C’erano 40 persone nell’hotel Rigopiano quando la valanga, nel pomeriggio di mercoledi’, ha investito la struttura: 28 ospiti, di cui 4 bambini e 12 dipendenti, compreso il titolare Roberto Del Rosso e il rifugiato senegalese Faye Dane. Due persone, il cuoco Giampiero Parete e il tuttofare dell’hotel, Fabio Salzetta, si sono salvati perche’ al momento della slavina si trovavano all’esterno dell’albergo. Sono stati recuperati dagli uomini del soccorso alpino all’alba di giovedi’ scorso.
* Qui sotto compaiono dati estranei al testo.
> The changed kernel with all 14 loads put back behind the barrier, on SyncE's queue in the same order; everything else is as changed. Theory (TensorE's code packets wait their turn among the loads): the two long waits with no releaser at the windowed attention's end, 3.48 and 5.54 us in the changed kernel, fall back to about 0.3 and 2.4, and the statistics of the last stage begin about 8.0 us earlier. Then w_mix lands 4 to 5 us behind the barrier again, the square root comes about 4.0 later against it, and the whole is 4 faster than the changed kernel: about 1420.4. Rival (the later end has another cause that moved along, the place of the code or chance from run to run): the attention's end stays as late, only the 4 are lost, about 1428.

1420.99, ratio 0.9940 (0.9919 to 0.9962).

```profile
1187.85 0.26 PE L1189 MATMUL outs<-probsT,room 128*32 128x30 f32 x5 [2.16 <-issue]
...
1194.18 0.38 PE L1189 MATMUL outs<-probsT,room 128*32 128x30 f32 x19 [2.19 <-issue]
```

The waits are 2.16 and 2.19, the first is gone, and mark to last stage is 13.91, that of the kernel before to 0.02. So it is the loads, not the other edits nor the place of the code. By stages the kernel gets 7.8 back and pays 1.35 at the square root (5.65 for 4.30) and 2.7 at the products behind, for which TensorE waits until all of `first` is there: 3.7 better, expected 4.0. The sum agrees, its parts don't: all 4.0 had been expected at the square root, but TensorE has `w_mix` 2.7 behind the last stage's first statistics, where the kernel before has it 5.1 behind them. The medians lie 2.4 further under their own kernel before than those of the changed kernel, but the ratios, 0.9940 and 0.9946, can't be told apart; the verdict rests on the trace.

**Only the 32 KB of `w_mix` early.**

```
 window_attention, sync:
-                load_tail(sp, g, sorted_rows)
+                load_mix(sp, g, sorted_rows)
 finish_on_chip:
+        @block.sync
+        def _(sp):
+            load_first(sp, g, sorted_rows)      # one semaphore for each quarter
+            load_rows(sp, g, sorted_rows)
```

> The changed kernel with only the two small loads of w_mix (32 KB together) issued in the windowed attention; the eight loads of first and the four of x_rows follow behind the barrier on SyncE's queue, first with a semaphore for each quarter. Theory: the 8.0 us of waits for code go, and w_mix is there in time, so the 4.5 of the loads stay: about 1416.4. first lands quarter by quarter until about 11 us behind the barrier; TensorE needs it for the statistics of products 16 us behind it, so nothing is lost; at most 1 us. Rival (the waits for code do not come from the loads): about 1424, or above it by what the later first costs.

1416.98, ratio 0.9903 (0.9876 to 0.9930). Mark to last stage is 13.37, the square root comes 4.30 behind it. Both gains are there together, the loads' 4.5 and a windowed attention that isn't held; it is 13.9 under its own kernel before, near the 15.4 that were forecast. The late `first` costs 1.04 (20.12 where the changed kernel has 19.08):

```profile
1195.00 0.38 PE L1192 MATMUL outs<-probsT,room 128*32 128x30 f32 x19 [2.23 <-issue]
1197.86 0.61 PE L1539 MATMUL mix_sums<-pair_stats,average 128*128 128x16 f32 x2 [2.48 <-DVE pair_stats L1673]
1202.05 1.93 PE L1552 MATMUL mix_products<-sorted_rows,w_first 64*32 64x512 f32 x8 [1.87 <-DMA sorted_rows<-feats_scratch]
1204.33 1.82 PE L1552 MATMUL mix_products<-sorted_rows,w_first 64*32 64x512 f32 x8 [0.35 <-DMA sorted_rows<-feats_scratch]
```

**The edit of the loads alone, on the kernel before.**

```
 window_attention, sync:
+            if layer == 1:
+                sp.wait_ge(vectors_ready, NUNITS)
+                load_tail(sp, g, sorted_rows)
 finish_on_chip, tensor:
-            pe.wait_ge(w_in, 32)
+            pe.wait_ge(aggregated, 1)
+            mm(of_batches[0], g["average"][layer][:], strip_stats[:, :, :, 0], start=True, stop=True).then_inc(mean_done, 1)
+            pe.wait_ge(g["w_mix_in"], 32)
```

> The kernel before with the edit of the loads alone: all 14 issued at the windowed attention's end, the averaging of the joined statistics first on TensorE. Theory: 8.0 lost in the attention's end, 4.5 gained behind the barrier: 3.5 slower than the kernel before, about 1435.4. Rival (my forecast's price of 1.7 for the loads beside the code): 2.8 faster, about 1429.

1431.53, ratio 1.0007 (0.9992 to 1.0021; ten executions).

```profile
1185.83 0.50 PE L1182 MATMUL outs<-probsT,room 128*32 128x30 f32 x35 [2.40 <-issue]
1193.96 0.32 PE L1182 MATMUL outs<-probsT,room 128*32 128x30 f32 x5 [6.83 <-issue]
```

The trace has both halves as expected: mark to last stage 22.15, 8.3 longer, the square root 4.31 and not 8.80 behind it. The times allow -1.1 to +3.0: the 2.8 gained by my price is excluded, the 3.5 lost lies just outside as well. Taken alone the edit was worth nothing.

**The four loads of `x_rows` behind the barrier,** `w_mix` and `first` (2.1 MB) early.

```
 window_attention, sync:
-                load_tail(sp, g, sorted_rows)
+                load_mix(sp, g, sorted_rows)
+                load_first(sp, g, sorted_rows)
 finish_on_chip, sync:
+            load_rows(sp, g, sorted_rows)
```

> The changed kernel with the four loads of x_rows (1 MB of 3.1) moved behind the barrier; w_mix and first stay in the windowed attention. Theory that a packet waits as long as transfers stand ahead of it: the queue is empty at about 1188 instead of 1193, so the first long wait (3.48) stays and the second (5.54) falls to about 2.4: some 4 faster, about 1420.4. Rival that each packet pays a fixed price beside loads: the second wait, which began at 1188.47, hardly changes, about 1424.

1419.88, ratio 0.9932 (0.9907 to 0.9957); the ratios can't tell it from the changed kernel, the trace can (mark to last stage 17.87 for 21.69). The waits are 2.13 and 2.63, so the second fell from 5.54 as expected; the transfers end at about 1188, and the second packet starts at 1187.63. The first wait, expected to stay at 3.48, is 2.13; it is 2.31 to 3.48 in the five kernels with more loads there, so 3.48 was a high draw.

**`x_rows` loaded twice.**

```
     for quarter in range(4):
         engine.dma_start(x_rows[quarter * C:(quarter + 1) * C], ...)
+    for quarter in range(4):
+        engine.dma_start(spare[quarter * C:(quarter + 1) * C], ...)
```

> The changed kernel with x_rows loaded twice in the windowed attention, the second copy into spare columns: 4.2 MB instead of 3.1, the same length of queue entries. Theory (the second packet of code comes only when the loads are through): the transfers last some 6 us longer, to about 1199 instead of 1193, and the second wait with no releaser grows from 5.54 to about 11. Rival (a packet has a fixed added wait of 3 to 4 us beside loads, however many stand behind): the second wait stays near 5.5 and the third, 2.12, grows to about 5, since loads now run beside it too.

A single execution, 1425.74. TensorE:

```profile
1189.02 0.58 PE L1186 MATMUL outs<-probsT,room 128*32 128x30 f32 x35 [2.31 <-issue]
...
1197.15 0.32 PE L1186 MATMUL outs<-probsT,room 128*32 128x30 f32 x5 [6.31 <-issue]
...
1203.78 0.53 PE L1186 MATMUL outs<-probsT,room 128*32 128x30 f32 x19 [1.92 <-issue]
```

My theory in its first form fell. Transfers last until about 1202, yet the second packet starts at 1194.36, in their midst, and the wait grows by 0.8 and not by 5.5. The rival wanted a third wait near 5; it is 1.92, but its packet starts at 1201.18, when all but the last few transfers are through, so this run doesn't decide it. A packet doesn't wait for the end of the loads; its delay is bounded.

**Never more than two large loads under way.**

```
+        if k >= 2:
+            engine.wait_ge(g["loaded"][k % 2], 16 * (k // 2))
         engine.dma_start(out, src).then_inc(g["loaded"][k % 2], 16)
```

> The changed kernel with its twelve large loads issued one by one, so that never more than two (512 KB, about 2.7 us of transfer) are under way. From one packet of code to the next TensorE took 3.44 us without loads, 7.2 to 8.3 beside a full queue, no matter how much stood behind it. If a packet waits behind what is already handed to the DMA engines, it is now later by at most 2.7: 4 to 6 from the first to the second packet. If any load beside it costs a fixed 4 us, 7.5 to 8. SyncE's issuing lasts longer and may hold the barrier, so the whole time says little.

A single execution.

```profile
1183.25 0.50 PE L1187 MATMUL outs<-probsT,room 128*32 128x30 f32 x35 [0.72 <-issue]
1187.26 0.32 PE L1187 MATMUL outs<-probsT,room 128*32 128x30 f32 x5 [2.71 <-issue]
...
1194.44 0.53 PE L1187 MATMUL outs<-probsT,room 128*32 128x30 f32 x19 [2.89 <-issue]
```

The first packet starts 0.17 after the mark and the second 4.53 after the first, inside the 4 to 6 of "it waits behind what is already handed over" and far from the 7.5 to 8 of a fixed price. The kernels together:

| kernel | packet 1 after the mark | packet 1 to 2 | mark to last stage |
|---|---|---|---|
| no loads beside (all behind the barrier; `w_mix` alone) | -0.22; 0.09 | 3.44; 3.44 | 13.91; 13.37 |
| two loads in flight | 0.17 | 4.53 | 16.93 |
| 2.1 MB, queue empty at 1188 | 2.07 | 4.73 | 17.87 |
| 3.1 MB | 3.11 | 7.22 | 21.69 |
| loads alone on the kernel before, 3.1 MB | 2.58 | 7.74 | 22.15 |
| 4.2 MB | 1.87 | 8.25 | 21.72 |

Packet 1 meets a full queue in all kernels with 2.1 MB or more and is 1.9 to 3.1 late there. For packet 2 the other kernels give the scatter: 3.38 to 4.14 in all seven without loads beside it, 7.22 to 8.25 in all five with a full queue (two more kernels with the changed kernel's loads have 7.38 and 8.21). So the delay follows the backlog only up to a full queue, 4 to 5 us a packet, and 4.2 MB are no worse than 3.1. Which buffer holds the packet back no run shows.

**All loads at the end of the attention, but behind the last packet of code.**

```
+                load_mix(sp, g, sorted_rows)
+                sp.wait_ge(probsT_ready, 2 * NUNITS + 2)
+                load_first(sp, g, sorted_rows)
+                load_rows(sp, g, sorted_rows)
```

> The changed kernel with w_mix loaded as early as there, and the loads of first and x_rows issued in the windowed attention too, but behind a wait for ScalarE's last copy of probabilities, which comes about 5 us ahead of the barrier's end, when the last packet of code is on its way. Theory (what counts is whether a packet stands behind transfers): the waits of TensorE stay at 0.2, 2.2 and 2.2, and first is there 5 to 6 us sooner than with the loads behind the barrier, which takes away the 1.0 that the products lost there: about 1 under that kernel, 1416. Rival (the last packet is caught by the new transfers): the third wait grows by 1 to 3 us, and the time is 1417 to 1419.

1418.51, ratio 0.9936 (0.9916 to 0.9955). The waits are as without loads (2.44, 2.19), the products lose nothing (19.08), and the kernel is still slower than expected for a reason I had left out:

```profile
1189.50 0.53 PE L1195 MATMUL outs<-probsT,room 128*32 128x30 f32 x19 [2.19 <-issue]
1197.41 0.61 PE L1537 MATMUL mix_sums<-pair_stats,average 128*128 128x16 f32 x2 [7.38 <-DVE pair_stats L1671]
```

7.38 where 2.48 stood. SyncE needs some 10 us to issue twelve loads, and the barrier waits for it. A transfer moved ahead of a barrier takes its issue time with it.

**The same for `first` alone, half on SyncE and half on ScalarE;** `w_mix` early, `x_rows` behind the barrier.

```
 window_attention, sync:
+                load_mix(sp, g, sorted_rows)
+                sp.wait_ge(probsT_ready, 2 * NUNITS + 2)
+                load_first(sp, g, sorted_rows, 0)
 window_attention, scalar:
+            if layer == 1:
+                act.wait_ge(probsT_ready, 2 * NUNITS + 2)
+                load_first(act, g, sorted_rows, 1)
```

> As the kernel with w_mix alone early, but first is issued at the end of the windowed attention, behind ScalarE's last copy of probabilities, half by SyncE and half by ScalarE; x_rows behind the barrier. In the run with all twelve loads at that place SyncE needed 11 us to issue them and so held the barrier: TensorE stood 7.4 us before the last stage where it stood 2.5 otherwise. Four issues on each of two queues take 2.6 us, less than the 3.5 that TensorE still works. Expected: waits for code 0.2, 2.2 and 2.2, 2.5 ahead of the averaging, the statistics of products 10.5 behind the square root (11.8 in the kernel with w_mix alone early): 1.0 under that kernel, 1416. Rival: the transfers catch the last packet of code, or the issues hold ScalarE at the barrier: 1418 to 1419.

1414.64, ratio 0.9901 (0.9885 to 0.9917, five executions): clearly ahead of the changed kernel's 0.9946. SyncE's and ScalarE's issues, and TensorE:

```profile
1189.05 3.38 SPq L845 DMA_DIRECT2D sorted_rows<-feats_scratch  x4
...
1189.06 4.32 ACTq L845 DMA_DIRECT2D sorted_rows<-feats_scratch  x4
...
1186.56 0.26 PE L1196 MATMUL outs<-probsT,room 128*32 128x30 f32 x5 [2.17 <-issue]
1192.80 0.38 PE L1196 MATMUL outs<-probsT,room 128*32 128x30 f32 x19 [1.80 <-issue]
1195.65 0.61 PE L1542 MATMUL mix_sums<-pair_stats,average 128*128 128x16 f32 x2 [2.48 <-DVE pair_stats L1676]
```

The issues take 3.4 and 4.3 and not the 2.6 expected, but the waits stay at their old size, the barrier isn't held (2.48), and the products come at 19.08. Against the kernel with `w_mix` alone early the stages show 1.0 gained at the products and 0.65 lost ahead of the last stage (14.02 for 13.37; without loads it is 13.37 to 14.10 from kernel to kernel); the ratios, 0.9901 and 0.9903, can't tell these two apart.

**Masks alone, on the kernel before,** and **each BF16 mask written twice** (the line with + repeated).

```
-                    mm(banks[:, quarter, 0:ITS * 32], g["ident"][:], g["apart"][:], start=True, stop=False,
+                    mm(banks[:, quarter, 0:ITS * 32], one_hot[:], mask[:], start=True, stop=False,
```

Dalle macerie i vigili del fuoco hanno poi estratto vive, tra la giornata di venerdi’ e l’alba di sabato scorsi, 9 persone: la moglie e il figlio di Parete, Adriana Vranceanu e il piccolo Gianfilippo; tre bambini, l’altra figlia di Parete, Ludovica, Edoardo Di Carlo e Samuel Di Michelangelo, e altre 4 persone. Si tratta di Giampaolo Matrone, Vincenzo Forti, Francesca Bronzi e Giorgia Galassi. Le vittime al momento estratte sono invece 17: 9 uomini e 8 donne. Di queste ne sono state identificate 6: Sebastiano di Carlo e la moglie Nadia Acconciamessa, il maitre dell’hotel Alessandro Giancaterino, il cameriere Gabriele D’Angelo, l’estetista Linda Salzetta e Barbara Nobilio. Restano da identificare 11 vittime, 6 uomini e 5 donne. Sono invece ancora 12 i dispersi.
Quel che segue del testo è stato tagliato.